Created in just 8 hours, this Hack won 3rd Place at the Facebook Humanitarian Hackathon
With over a billion people on Facebook, we are more than ever, connected.We share our days and lives with each other, but also our germs. We all get sick.
Flu is a serious illness that still kills many and still doesn’t have a cure. It’s the virus that can’t be stopped and gets ugly when things go wrong.
With this hackathon we’re addressing the lack of in-depth, meaningful data collection about the connection between flu and human relationships.
Current data collection methods are on a large scale – region-wide trends are gathered by filtering through Google Search Data – but the web has become social. Information is connected to People, and People are connected to people.
Knowing that there is Moderate Flu Activity in Oklahoma is simply not useful.
Our MVP for this hackathon is our version of Real-Life Plague. By connecting to your Facebook account, you can track and record which of your friends you have made ill. They can then track who they’ve infected and so the graph grows.
From the User’s perspective: It’s Emotional Chicken Soup. It’s a tangible way to track accessible data in your network, in your area.

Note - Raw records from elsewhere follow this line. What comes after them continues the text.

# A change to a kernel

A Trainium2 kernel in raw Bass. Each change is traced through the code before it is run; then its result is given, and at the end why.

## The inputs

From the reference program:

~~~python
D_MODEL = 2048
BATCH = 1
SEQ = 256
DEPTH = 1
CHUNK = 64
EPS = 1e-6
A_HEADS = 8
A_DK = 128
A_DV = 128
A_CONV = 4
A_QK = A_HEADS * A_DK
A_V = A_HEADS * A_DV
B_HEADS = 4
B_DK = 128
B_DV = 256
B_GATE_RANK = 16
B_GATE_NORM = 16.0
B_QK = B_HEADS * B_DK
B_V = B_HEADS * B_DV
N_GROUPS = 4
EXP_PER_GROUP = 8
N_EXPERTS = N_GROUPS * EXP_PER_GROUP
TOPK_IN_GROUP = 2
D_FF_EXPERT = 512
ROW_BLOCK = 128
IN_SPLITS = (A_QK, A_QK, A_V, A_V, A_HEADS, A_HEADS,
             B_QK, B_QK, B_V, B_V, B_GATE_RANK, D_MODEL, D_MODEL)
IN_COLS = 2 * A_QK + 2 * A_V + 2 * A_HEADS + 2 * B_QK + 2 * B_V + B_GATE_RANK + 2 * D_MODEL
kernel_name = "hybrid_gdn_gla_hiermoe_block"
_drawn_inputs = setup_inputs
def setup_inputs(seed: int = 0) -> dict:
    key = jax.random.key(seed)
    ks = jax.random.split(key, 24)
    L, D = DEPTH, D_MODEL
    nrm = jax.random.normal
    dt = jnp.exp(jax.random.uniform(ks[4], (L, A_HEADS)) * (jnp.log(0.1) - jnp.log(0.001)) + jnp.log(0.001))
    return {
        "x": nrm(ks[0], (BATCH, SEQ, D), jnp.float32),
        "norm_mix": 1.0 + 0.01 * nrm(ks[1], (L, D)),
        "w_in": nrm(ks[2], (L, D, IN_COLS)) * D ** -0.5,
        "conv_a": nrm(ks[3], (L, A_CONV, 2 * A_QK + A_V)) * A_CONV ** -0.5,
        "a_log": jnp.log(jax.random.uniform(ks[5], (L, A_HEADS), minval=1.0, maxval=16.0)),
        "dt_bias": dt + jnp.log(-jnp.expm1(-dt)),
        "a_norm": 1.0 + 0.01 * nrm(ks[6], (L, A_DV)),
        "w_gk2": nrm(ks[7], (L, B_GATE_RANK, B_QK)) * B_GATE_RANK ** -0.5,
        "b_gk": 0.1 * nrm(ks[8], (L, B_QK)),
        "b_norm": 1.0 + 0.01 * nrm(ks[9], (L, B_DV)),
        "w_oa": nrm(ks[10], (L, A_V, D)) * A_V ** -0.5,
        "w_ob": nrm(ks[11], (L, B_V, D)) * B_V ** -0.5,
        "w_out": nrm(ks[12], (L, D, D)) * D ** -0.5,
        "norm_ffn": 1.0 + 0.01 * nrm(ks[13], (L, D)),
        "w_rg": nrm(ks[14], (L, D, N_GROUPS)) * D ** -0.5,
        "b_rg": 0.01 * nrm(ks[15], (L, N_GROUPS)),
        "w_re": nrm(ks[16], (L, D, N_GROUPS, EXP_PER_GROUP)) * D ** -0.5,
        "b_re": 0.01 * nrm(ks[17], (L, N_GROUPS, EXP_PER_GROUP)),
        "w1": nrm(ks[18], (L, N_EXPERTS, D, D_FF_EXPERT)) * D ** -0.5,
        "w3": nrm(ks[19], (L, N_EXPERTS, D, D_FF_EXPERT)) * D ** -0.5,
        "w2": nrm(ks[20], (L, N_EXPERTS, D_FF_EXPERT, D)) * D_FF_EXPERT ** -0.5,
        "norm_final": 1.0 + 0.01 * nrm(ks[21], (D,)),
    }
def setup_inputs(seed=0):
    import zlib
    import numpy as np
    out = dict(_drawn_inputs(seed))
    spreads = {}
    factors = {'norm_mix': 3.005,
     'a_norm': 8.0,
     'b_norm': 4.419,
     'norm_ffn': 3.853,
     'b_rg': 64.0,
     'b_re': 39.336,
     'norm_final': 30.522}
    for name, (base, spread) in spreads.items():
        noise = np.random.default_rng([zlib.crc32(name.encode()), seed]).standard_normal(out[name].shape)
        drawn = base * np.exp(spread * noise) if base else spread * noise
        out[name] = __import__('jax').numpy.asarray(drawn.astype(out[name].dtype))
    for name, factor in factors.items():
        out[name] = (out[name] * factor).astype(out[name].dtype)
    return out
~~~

For our Partner organisations (eg. the CDC or WHO): It’s a way to intelligently track real-time flu data based on personal relationships. It’s a way to see how long strains are lasting, and how fast they are spreading.
Scalability
The idea coexists symbiotically with Facebook technology and allows for literal viral growth through personal word-of-mouth recommendations. If your sister snuffly tells you about the app, you’re going to download it.
What’s next?
This is a way to track length infection, symptoms, temperature, mood, medicine – and see how effective things are by observing the data yourself.
Effectively, we will have developed a way to pinpoint the dangerous strains of flu as they happen, where they happen, who they happen to.
Humanitarianism is about helping people when things go wrong, and so when disaster strikes, we have a way to pinpoint patient zero.
This hackathon entry received 3rd Place at the Facebook Humanitarian Hackathon.
My personal responsibilities included: Idea Generation, Information Architecture, Wireframing, UI Design, Front-end Development and Delivering the Presentation.